Lindy described Glover as “incredibly diligent and hard-working, totally dedicated to God and service to the church and missions worldwide.” He “possessed an interest in countless interesting and arcane subjects. 

“We loved Glover,” Lindy said. “He broadened and sweetened our world.”

Glover and Howard were eager to promote missions in Latin America. I remember hearing their discussions about the importance of balanced coverage. Churches of Christ in the U.S. had focused evangelistic efforts in Europe in the decades after World War II. Both men had pioneered work in Portuguese-speaking Brazil and helped shift our mission focus to include the lands to our south.

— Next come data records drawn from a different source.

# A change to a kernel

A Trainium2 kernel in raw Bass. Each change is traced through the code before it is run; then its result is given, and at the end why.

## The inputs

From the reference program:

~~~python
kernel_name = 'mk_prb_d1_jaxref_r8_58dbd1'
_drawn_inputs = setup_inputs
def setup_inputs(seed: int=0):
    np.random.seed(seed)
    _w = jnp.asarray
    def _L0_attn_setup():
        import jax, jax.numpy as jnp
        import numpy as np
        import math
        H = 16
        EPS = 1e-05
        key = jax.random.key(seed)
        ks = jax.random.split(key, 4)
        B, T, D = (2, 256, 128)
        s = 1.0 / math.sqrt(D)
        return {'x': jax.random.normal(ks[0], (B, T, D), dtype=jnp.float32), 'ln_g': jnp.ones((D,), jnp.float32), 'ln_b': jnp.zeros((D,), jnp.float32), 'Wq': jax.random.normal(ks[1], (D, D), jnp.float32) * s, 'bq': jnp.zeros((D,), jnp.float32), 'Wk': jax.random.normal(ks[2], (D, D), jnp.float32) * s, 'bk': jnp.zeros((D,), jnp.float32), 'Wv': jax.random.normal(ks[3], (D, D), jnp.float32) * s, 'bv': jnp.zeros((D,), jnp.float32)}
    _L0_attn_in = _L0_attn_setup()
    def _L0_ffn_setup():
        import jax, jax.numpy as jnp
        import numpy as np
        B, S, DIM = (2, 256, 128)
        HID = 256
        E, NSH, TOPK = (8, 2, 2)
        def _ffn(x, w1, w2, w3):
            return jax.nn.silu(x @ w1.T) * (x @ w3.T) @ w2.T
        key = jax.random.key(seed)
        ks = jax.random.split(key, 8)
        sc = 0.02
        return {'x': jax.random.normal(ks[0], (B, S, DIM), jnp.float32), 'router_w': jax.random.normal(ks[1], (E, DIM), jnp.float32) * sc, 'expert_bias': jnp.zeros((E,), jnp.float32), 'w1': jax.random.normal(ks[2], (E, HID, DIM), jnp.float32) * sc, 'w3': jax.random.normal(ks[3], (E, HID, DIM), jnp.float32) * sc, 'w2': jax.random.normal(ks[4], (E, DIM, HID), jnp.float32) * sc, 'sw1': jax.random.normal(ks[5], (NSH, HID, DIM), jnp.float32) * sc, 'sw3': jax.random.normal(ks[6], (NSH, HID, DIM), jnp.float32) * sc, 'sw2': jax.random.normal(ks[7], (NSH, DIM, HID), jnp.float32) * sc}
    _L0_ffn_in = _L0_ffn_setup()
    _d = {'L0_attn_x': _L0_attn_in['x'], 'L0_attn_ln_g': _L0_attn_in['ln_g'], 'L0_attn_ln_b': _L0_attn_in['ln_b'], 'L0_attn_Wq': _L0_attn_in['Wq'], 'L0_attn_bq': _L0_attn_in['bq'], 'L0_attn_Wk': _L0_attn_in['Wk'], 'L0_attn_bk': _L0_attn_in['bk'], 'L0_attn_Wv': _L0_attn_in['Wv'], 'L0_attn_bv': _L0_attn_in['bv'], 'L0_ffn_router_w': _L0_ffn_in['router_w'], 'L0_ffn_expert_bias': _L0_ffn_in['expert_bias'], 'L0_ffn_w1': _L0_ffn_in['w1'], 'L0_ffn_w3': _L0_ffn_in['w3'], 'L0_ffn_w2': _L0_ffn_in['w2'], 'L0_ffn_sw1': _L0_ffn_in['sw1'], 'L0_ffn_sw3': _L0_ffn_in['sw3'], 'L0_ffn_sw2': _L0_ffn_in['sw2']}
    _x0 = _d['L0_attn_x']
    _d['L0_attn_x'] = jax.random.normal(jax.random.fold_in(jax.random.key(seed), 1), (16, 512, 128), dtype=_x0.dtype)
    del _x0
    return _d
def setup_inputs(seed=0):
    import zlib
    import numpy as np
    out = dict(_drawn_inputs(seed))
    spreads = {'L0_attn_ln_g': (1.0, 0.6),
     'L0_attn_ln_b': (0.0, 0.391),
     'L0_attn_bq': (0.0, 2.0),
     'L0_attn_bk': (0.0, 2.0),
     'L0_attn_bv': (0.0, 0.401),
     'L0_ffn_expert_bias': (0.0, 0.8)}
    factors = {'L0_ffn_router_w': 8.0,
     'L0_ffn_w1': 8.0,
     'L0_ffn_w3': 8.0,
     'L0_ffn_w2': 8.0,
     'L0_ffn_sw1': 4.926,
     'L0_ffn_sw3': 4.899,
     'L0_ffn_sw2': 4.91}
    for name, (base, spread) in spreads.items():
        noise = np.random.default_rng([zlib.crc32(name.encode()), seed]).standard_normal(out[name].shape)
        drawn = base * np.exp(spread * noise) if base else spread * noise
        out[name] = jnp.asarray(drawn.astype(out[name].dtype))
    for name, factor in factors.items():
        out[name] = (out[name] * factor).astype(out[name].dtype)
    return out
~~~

Howard was in Brazil when he learned of Glover’s death. Teaching a class in the city of Recife, he said a young man there was visibly shaken because he “had grown up hearing about the great missionary team to Belo Horizonte that had arrived in 1967 and had done so much to preach the Gospel and establish churches in that part of Brazil,” Howard said. “Glover had been a major player in the formation, work and continuing impact of that team.”
When I became the Chronicle’s editor in 1996, Glover was gracious and supportive. 

He prayed for me to have the wisdom to guide the paper to strengthen the kingdom. I was deeply moved by his kindness.

I agree with Howard’s assessment of Glover as a true Renaissance man, “a lifelong learner and scholar, a man for all seasons whose motto seemed always to be ‘Here am I! Send me.’”

All of us at the Chronicle extend our sympathies and prayers to his wife, Marjorie, whom he dearly loved, and his children, of whom he was immensely proud. 

Most of all, he loved the Lord and the Lord’s church.